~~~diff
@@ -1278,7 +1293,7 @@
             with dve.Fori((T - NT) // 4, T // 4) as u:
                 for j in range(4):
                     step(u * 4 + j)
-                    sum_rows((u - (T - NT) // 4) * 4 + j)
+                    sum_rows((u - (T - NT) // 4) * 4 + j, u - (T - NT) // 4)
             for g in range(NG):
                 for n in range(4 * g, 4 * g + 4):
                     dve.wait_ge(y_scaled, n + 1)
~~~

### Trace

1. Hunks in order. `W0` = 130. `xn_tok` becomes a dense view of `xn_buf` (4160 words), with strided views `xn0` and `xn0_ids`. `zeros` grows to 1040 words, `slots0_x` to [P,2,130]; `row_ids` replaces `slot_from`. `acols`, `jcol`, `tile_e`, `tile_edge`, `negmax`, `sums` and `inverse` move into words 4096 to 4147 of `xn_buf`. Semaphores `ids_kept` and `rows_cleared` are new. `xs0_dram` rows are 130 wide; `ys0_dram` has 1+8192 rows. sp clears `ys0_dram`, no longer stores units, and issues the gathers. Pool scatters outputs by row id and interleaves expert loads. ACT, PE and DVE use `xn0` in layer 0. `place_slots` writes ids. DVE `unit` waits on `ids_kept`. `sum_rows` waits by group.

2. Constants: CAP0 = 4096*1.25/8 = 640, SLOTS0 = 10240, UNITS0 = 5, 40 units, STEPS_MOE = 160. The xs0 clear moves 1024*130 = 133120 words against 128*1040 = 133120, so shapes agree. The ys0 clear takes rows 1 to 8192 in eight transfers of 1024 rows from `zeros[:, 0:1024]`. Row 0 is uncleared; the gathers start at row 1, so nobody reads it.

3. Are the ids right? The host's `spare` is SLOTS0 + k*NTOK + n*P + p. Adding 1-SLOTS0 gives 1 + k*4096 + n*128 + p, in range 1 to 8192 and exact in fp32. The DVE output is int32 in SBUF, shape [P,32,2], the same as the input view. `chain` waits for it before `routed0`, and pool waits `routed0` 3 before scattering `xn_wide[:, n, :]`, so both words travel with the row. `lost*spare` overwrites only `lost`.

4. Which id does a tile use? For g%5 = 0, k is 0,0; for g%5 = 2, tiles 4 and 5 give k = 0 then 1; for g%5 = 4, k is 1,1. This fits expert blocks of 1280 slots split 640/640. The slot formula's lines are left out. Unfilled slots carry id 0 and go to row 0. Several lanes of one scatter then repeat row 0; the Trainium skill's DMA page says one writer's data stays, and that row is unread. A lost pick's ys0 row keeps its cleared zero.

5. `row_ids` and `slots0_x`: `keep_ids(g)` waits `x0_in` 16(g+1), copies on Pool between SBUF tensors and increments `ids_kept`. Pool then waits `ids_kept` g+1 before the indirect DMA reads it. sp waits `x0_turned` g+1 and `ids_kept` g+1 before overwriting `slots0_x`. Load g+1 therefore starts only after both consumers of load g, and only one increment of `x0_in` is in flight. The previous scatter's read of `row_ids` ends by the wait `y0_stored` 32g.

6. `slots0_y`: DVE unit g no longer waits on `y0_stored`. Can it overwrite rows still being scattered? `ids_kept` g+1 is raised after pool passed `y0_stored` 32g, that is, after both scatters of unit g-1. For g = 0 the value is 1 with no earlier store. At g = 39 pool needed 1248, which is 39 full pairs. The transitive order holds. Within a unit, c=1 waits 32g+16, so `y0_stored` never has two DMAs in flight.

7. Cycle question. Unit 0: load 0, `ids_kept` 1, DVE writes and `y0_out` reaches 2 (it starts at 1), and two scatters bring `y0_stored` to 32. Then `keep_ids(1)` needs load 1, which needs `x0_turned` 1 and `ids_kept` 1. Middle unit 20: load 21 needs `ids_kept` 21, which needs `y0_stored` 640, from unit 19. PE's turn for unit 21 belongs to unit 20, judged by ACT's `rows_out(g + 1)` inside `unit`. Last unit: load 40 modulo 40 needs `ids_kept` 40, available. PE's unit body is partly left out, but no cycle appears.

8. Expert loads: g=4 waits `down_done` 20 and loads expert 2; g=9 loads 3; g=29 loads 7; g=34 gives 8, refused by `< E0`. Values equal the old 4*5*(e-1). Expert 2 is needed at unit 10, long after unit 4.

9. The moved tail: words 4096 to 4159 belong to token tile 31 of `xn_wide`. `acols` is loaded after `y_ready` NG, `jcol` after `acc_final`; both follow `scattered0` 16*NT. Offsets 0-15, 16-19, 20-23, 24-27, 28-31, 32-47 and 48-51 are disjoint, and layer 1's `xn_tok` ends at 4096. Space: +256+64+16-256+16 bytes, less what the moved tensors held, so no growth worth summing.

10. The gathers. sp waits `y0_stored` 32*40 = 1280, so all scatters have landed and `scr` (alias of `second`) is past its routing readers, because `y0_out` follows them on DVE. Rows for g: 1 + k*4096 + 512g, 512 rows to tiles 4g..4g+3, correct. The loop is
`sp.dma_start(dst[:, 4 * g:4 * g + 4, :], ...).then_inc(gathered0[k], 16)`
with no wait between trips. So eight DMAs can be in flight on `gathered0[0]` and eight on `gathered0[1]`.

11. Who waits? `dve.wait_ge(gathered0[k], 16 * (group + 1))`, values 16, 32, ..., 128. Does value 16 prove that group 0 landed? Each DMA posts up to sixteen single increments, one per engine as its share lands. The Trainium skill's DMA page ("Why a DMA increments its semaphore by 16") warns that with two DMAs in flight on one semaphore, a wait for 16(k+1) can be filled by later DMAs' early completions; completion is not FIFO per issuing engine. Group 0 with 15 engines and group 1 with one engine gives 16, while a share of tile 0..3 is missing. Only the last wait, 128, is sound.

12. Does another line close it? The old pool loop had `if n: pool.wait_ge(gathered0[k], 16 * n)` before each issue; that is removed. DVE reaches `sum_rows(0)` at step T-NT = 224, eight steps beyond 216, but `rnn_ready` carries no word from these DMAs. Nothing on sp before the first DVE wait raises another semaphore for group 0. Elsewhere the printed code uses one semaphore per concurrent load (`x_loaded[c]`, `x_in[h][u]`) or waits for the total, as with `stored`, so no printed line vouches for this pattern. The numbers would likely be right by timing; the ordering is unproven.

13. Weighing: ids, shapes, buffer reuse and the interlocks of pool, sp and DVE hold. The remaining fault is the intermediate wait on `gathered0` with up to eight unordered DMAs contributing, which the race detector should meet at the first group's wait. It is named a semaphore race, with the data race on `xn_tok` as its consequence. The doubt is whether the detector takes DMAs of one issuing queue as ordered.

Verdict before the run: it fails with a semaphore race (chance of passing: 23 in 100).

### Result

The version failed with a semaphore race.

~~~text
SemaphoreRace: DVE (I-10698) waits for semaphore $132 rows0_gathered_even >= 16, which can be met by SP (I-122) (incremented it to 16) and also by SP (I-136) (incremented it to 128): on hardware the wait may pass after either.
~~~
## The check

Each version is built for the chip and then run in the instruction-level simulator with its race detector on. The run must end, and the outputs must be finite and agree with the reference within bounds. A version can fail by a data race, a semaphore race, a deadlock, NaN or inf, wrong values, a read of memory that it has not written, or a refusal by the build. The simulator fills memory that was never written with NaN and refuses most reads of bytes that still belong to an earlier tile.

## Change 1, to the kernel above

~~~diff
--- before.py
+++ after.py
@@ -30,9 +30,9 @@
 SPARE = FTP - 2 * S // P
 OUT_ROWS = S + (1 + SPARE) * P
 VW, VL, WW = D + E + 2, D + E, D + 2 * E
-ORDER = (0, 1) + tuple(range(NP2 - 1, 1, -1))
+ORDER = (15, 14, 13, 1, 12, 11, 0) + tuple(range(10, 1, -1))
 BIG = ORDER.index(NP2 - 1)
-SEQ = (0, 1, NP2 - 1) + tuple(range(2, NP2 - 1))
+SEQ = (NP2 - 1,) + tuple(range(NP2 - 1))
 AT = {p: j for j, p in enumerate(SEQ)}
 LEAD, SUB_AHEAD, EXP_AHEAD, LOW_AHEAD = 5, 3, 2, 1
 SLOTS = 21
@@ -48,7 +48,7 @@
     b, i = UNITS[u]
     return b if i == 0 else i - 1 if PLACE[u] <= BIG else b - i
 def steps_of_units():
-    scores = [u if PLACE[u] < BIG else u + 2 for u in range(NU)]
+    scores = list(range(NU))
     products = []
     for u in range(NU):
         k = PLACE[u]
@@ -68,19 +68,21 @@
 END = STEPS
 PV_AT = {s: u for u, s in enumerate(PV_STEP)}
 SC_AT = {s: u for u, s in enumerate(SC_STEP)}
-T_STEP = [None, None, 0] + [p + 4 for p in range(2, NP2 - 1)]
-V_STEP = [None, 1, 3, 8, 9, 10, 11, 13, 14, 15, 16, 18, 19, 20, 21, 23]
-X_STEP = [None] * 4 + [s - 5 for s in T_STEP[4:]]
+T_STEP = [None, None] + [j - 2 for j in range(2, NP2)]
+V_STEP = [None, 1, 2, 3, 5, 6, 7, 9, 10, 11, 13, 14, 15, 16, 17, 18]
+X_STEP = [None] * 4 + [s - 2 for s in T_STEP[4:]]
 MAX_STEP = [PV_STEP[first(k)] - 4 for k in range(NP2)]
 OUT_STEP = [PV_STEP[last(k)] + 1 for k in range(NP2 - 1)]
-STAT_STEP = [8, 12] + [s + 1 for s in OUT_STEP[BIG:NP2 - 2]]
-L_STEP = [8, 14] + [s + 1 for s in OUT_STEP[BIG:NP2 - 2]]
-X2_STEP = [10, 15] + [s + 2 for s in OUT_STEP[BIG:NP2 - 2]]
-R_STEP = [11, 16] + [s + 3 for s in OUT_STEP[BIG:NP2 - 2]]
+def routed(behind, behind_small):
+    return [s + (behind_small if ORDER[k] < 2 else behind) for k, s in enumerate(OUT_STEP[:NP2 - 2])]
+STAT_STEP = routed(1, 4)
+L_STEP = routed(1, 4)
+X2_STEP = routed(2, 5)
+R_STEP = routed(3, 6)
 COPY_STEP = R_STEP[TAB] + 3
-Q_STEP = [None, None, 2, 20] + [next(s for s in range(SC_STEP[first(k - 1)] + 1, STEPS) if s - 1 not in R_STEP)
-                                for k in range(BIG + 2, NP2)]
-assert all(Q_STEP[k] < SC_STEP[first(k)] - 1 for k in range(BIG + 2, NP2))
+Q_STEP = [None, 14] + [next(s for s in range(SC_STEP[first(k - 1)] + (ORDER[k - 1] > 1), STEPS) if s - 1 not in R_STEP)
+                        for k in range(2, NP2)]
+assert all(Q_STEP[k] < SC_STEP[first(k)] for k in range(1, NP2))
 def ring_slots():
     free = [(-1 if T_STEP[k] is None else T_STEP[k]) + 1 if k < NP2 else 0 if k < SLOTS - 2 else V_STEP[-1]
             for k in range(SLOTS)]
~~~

→ **EXERCISE**:
Transcribe only the lines from the beginning of the entries to the line with "3. Are the ids", inclusive, exactly as written.

→ **ANSWER TO THIS PROBLEM**:
~~~diff
@@ -1278,7 +1293,7 @@
             with dve.Fori((T - NT) // 4, T // 4) as u:
                 for j in range(4):
                     step(u * 4 + j)
-                    sum_rows((u - (T - NT) // 4) * 4 + j)
+                    sum_rows((u - (T - NT) // 4) * 4 + j, u - (T - NT) // 4)
             for g in range(NG):
                 for n in range(4 * g, 4 * g + 4):
                     dve.wait_ge(y_scaled, n + 1)
~~~

### Trace

1. Hunks in order. `W0` = 130. `xn_tok` becomes a dense view of `xn_buf` (4160 words), with strided views `xn0` and `xn0_ids`. `zeros` grows to 1040 words, `slots0_x` to [P,2,130]; `row_ids` replaces `slot_from`. `acols`, `jcol`, `tile_e`, `tile_edge`, `negmax`, `sums` and `inverse` move into words 4096 to 4147 of `xn_buf`. Semaphores `ids_kept` and `rows_cleared` are new. `xs0_dram` rows are 130 wide; `ys0_dram` has 1+8192 rows. sp clears `ys0_dram`, no longer stores units, and issues the gathers. Pool scatters outputs by row id and interleaves expert loads. ACT, PE and DVE use `xn0` in layer 0. `place_slots` writes ids. DVE `unit` waits on `ids_kept`. `sum_rows` waits by group.

2. Constants: CAP0 = 4096*1.25/8 = 640, SLOTS0 = 10240, UNITS0 = 5, 40 units, STEPS_MOE = 160. The xs0 clear moves 1024*130 = 133120 words against 128*1040 = 133120, so shapes agree. The ys0 clear takes rows 1 to 8192 in eight transfers of 1024 rows from `zeros[:, 0:1024]`. Row 0 is uncleared; the gathers start at row 1, so nobody reads it.

3. Are the ids right? The host's `spare` is SLOTS0 + k*NTOK + n*P + p. Adding 1-SLOTS0 gives 1 + k*4096 + n*128 + p, in range 1 to 8192 and exact in fp32. The DVE output is int32 in SBUF, shape [P,32,2], the same as the input view. `chain` waits for it before `routed0`, and pool waits `routed0` 3 before scattering `xn_wide[:, n, :]`, so both words travel with the row. `lost*spare` overwrites only `lost`.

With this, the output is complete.